Но Москва оказалась ловушкой для модернистов; их сочли подозрительными бунтарями, и для них не нашлось экологической ниши в жестко структурированном иерархическом обществе. Модернизм мог существовать до тех пор, пока искусство не превратили в государственное дело и не начали использовать для обслуживания системы, пока критерием оценки не стала идеологическая полезность.
«Когда Маяковский застрелился, самые близкие к нему люди, Лиля и Осип Брики, находились в Лондоне, – рассказывал Корнелий Зелинский. – Веронику Полонскую допрашивал следователь, и она плакала. А женщина, которой Маяковский посылал цветы, Татьяна Яковлева, танцевала на светском вечере в Париже. Как всегда, было много народу. И в двенадцать часов ночи негры на золотых блюдах выносили голых женщин, лежавших среди ананасов и яблок».
Организацией похорон Маяковского ведал Владимир Андреевич Сутырин, секретарь по организационным вопросам Федерации объединений советских писателей, бывший партийный работник. Он знал, как действовать:
«По городу шло много слухов и сплетен, причем один слух был очень злонамеренным. Из числа причин самоубийства Маяковского указывалось, что он был болен сифилисом. Я понял, что эти сплетни надо прекратить».
Оргсекретарь Союза писателей снял трубку и позвонил Агранову на Лубянку, а потом заведующему агитационно-пропагандистским отделом ЦК партии Александру Ивановичу Стецкому. Сказал, что надо произвести вскрытие, дабы медицинская экспертиза установила и зафиксировала в специальном акте истинное положение вещей.
«Я не знаю, было ли специальное решение ЦК, – вспоминал Сутырин, – но часов в десять вечера приехали судебная экспертиза и медики. Маяковский был вынут из гроба, и началась экспертиза. Результаты вскрытия показали, что злонамеренные сплетни не имели под собой никаких оснований».
Через несколько лет Лиля Брик, в которую был влюблен Маяковский, отправила письмо Сталину.
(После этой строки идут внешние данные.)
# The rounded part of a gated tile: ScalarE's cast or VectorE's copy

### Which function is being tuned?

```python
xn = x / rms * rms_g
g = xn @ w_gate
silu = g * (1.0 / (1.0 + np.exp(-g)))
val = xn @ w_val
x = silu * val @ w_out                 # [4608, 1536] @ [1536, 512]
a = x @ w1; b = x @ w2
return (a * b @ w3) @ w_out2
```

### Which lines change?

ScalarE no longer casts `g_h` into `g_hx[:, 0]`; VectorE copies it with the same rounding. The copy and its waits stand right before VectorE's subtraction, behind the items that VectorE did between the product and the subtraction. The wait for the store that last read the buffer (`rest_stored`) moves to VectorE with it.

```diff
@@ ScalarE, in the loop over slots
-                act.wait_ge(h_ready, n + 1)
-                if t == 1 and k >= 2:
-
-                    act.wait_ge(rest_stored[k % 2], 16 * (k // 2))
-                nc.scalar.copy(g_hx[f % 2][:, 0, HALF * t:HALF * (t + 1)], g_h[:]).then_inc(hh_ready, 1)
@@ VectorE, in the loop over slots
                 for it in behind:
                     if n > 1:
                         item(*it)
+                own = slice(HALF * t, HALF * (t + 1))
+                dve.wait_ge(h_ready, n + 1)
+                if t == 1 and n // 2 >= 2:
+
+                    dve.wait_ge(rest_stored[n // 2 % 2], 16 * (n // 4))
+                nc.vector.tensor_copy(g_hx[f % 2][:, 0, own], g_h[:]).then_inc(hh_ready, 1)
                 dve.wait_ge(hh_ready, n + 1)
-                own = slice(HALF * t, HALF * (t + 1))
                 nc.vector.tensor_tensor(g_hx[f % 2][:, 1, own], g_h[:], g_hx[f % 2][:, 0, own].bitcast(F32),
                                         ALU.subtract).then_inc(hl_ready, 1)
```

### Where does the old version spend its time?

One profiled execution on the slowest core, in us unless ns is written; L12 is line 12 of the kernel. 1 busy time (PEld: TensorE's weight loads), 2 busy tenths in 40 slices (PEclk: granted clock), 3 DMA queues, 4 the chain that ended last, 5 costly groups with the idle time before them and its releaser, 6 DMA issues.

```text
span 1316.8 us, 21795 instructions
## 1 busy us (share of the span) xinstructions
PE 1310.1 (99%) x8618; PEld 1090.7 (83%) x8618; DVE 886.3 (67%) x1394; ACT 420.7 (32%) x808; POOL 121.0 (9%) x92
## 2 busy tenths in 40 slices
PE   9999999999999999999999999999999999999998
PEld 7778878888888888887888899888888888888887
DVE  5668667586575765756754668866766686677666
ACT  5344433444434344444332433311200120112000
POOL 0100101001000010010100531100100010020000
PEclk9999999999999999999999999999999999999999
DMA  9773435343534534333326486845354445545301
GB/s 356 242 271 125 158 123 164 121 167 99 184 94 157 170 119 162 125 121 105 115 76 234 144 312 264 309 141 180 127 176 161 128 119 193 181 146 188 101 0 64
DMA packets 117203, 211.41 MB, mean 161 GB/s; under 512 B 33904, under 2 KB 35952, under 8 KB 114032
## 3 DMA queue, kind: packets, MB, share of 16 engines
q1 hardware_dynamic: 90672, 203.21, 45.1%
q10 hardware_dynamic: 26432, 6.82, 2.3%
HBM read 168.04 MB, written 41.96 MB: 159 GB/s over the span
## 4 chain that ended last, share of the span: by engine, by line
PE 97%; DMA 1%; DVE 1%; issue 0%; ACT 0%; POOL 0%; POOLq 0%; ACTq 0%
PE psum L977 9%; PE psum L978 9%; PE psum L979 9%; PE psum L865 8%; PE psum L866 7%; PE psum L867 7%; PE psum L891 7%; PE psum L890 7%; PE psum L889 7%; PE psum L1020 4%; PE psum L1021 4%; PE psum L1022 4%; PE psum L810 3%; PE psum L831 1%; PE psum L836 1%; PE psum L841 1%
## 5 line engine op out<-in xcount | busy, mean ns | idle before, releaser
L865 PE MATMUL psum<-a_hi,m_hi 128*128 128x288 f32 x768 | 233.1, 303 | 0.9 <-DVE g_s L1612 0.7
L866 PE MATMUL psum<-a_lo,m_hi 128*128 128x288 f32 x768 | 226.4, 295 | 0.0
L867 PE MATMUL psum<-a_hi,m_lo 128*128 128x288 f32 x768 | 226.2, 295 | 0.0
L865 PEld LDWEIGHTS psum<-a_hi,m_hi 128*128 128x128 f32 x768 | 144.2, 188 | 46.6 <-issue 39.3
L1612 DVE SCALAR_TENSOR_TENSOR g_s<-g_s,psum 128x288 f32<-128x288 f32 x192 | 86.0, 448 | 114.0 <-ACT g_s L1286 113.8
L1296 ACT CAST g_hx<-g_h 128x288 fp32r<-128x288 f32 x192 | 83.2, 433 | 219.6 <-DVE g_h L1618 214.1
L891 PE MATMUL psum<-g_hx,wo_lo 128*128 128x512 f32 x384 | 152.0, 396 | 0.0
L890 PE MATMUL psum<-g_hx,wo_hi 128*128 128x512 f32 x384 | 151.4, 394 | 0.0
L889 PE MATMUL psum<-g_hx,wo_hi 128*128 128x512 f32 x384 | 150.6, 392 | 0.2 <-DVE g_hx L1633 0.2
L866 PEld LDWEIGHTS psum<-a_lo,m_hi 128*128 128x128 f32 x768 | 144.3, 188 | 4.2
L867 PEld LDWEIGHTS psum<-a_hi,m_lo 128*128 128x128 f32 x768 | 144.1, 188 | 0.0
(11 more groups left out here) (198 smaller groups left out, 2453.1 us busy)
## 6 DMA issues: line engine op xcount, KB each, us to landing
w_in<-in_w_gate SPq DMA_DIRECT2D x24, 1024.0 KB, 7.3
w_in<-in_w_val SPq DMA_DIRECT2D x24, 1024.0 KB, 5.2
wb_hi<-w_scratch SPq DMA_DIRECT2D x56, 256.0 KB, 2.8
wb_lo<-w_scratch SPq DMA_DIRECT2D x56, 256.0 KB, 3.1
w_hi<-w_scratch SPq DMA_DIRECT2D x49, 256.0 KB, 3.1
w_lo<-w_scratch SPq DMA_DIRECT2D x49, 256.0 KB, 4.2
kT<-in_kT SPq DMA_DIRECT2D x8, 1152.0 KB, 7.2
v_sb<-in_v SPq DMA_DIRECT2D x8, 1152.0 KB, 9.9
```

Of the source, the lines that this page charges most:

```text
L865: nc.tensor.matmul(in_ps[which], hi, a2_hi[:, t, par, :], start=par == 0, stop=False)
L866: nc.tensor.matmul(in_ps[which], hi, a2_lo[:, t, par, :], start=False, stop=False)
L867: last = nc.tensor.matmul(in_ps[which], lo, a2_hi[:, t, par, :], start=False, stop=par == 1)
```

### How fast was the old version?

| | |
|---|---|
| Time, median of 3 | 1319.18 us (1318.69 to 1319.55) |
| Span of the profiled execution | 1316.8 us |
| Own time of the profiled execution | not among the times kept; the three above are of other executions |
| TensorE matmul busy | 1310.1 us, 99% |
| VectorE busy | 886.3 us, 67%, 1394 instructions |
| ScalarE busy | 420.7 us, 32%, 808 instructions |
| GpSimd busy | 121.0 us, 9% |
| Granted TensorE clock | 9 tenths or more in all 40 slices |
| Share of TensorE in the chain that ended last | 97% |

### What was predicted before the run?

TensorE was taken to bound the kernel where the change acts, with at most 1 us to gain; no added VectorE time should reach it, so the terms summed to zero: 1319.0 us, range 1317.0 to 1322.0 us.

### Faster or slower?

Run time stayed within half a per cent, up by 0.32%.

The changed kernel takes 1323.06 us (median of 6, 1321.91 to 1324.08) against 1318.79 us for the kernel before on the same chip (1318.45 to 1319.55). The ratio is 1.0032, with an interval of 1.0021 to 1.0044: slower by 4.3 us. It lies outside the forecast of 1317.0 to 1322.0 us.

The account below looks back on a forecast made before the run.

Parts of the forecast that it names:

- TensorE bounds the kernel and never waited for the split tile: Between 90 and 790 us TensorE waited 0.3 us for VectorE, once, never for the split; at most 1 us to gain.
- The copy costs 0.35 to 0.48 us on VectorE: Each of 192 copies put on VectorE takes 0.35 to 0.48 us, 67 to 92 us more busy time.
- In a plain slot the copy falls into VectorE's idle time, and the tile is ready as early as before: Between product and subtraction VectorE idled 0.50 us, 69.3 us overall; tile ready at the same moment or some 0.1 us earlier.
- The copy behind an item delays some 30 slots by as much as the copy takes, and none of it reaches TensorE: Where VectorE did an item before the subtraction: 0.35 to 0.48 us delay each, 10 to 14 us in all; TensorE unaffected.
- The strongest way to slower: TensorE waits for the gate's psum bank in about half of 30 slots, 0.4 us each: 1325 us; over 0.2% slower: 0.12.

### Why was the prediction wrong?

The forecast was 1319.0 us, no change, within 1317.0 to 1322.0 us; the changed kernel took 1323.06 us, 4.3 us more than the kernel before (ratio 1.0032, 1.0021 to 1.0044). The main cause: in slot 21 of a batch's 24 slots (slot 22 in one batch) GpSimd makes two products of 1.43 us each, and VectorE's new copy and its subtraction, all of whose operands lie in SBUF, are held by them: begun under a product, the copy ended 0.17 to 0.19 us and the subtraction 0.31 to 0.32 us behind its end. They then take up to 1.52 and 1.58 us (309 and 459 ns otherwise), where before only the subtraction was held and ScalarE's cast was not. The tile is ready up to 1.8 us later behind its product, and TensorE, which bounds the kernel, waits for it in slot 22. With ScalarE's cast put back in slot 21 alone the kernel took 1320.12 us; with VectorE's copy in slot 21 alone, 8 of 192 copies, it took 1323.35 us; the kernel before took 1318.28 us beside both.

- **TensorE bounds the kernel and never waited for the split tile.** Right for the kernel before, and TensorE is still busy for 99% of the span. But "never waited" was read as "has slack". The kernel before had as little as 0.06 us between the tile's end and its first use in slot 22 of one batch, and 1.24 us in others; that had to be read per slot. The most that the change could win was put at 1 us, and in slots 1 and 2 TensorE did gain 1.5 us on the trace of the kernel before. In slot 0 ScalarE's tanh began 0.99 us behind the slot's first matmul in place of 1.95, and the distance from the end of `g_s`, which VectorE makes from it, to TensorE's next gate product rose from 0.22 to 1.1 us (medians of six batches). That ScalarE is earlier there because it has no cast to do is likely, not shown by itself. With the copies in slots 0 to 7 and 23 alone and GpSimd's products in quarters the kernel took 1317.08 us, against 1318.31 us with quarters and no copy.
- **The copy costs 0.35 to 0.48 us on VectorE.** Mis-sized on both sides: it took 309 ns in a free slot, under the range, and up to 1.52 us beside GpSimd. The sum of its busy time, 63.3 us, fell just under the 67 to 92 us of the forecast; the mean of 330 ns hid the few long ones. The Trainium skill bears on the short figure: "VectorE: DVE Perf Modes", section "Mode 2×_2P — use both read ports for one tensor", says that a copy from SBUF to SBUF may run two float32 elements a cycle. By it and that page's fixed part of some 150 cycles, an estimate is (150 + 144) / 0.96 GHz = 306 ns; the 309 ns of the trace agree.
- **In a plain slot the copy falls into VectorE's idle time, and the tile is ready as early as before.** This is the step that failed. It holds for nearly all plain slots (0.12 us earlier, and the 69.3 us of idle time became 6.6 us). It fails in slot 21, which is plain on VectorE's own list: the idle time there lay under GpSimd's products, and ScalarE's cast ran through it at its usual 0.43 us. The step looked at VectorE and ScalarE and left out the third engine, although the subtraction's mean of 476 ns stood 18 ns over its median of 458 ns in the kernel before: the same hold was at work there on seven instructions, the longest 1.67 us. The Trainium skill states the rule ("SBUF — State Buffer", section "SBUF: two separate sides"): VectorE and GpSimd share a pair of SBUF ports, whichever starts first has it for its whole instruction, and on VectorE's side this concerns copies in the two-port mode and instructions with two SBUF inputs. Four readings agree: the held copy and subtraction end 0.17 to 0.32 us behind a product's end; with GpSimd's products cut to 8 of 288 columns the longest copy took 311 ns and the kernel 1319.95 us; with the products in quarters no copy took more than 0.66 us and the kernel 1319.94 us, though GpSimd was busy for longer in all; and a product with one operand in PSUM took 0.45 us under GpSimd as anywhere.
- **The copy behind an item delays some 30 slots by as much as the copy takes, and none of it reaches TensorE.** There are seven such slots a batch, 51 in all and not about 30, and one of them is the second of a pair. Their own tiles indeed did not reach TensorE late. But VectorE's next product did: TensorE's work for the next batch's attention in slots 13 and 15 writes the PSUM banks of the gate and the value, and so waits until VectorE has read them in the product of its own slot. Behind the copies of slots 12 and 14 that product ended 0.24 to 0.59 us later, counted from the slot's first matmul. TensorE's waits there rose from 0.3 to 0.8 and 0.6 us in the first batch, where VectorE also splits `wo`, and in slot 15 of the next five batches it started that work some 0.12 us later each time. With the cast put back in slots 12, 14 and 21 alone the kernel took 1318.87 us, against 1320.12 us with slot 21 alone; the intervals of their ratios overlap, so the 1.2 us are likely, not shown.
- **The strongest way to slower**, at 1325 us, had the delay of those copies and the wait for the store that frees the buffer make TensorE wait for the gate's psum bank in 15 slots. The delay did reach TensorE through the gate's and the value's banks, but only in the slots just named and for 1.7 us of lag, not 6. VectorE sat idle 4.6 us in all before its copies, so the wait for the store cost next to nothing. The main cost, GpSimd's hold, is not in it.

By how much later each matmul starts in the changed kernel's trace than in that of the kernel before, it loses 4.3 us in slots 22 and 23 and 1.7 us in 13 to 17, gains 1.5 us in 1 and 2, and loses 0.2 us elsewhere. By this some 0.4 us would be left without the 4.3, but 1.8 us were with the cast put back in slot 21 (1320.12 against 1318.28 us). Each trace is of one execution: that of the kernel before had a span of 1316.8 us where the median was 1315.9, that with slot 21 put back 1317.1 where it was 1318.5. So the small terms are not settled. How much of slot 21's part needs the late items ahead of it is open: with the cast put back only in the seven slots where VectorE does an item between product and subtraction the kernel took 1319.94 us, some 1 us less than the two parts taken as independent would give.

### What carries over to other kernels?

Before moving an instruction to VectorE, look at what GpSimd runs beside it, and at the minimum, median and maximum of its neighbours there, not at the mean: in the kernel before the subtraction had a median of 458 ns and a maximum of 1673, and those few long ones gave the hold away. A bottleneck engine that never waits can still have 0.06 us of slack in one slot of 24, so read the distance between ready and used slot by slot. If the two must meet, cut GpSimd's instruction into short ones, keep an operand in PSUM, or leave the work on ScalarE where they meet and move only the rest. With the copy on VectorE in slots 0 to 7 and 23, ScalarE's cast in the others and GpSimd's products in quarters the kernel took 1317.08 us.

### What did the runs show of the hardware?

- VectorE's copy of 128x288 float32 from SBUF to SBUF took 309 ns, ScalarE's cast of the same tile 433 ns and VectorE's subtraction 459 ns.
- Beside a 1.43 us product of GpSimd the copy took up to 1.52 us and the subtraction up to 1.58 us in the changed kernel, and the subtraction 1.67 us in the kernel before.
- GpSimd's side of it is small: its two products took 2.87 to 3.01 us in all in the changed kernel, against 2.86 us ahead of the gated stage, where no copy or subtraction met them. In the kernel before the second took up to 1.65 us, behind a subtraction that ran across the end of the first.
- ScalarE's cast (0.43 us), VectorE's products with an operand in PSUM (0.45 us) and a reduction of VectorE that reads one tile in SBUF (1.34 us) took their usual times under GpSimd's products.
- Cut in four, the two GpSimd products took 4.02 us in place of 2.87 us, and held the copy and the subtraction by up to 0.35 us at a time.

Она жаловалась на то, что Маяковский несправедливо забыт.
Сталин написал на письме: «Маяковский был и остается лучшим, талантливейшим поэтом нашей советской эпохи. Безразличие к его памяти – преступление…» Велел Николаю Ивановичу Ежову: «Сделайте, пожалуйста, все, что упущено нами».
Будущий нарком внутренних дел Ежов был тогда председателем Комиссии партийного контроля. Он принял Лилю Брик незамедлительно:
– Почему вы раньше не писали в ЦК? Я Маяковского люблю.
Сталин попросил заняться этим делом Ежова, потому что знал: исполняя его поручение, тот сделает все мыслимое и немыслимое. Николай Иванович не подвел: принял все необходимые решения о почитании Маяковского.
И выдающегося поэта-бунтаря, жаждавшего обновления жизни и поэзии, превратили в музейный экспонат, в скучный абзац из школьного курса литературы.
Гражданскую панихиду устроили в клубе писателей на Поварской улице, которая в советские годы носила имя Воровского. Хоронить Маяковского в земле не стали. Поздно вечером тело кремировали.
«Я встретил Бориса Пастернака, – вспоминал Корнелий Зелинский, – и он мне сказал, что вот было много огня, а пепла осталось немного. Но я подумал, что огня осталось много, пепла, может быть, немного, а огня много. Он оказался жарче, объемнее, сильней, нежели тот, что сжег его гроб, обитый красным сукном, и расплавил подковки на его ботинках. Огонь поэта… чем его измеришь?»